## MATERIAL PROVIDED
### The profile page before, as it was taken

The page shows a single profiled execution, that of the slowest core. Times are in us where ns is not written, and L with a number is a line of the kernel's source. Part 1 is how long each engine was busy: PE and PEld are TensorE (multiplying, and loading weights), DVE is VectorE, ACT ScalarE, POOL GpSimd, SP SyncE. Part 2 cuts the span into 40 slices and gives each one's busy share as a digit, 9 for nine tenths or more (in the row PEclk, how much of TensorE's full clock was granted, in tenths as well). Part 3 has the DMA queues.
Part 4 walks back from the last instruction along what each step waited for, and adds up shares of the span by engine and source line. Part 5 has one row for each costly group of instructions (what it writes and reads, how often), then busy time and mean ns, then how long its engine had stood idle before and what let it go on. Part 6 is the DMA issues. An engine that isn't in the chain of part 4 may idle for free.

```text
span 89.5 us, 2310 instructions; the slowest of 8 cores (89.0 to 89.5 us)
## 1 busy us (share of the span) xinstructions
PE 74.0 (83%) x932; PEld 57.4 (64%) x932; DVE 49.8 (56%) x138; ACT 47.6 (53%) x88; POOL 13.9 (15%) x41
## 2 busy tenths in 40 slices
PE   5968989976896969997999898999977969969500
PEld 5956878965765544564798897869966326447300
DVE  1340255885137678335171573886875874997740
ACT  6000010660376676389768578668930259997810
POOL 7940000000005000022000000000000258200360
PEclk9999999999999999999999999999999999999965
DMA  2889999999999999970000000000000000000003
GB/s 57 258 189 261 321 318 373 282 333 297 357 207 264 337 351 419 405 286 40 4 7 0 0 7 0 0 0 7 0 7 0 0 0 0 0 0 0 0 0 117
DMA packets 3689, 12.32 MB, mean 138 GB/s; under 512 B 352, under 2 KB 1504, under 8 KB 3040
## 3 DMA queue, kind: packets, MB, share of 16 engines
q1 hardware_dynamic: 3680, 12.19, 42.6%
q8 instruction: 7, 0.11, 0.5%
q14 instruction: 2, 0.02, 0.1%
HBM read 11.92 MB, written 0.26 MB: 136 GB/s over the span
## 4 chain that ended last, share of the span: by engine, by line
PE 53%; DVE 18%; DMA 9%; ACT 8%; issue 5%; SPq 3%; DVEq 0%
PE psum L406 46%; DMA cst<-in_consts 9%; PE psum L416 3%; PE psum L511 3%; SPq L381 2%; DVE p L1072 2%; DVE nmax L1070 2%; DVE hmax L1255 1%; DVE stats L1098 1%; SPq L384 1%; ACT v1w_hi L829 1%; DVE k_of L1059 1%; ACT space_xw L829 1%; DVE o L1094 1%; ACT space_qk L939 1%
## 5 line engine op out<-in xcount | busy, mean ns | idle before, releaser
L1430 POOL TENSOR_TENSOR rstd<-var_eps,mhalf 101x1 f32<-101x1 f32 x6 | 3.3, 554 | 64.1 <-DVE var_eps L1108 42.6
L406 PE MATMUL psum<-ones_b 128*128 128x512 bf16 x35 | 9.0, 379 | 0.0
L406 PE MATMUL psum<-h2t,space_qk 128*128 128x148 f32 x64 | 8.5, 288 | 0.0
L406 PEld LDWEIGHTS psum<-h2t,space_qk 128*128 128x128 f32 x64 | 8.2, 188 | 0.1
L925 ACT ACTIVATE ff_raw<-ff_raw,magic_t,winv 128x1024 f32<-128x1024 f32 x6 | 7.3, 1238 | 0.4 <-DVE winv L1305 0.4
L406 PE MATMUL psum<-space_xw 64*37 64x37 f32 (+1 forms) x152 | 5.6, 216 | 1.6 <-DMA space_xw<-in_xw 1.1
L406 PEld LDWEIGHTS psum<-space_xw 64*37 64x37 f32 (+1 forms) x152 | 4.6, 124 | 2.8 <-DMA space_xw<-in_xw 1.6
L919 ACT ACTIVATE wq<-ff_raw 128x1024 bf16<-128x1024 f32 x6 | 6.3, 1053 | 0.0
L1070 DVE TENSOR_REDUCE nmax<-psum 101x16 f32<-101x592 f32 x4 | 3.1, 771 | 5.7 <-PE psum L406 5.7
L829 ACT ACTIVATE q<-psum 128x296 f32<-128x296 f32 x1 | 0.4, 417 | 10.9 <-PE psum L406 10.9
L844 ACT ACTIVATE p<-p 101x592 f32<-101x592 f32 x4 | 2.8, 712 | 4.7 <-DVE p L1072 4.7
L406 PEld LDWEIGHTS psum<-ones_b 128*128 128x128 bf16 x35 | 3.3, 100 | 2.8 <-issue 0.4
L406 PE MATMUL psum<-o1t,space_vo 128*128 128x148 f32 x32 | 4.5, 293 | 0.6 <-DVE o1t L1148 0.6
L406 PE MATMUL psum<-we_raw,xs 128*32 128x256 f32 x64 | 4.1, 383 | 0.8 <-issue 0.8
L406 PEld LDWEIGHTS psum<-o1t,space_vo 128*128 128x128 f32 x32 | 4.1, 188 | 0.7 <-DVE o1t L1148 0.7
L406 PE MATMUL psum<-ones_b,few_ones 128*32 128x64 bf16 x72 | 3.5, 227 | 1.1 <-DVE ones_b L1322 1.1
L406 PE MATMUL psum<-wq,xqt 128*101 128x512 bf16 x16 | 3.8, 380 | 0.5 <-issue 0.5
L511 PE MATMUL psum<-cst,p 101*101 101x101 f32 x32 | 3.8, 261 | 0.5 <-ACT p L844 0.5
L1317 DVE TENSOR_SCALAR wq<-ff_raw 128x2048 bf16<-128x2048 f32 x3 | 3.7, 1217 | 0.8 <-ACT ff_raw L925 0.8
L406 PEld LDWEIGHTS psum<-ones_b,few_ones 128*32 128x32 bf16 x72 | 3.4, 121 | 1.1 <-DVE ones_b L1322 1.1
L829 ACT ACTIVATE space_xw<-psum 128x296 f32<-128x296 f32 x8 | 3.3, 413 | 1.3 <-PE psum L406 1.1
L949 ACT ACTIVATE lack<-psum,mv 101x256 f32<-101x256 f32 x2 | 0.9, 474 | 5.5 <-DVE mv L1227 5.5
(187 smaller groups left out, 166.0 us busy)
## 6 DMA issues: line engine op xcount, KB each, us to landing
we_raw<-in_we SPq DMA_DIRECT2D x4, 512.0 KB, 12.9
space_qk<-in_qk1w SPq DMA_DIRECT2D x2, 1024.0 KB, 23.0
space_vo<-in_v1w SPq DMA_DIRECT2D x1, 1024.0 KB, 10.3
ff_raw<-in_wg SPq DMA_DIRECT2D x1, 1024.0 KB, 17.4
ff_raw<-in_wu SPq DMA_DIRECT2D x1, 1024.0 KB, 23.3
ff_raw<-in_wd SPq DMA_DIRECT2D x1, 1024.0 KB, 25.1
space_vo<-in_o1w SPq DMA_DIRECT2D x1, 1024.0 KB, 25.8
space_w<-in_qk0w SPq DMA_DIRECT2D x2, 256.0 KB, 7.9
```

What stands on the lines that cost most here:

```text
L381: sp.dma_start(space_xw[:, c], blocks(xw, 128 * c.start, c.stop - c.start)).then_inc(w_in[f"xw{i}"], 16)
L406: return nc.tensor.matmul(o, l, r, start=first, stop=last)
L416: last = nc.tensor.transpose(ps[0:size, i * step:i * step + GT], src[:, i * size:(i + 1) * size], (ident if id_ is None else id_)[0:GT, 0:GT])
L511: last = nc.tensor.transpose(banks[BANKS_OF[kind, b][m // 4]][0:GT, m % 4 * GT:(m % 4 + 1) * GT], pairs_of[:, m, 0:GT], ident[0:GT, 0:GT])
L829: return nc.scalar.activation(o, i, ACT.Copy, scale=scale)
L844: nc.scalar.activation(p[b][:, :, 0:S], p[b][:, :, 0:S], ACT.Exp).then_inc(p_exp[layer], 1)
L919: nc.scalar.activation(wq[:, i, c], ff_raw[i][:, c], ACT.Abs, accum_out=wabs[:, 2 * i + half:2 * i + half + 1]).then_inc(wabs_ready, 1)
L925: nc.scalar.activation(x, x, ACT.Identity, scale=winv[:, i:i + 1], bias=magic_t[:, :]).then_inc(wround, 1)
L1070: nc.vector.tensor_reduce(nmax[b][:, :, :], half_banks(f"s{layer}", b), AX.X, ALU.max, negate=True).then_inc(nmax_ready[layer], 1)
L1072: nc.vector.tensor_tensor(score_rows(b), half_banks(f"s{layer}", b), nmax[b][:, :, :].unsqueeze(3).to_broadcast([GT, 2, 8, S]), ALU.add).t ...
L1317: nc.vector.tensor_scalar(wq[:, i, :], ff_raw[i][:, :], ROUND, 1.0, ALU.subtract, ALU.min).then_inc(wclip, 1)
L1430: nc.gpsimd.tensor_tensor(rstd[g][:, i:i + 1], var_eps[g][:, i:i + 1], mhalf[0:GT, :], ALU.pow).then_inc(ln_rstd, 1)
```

## GOAL OF THE EXERCISE
In the entries above, find each line with the word "xcount" and show it.

## EXPECTED ANSWER
## 5 line engine op out<-in xcount | busy, mean ns | idle before, releaser
## 6 DMA issues: line engine op xcount, KB each, us to landing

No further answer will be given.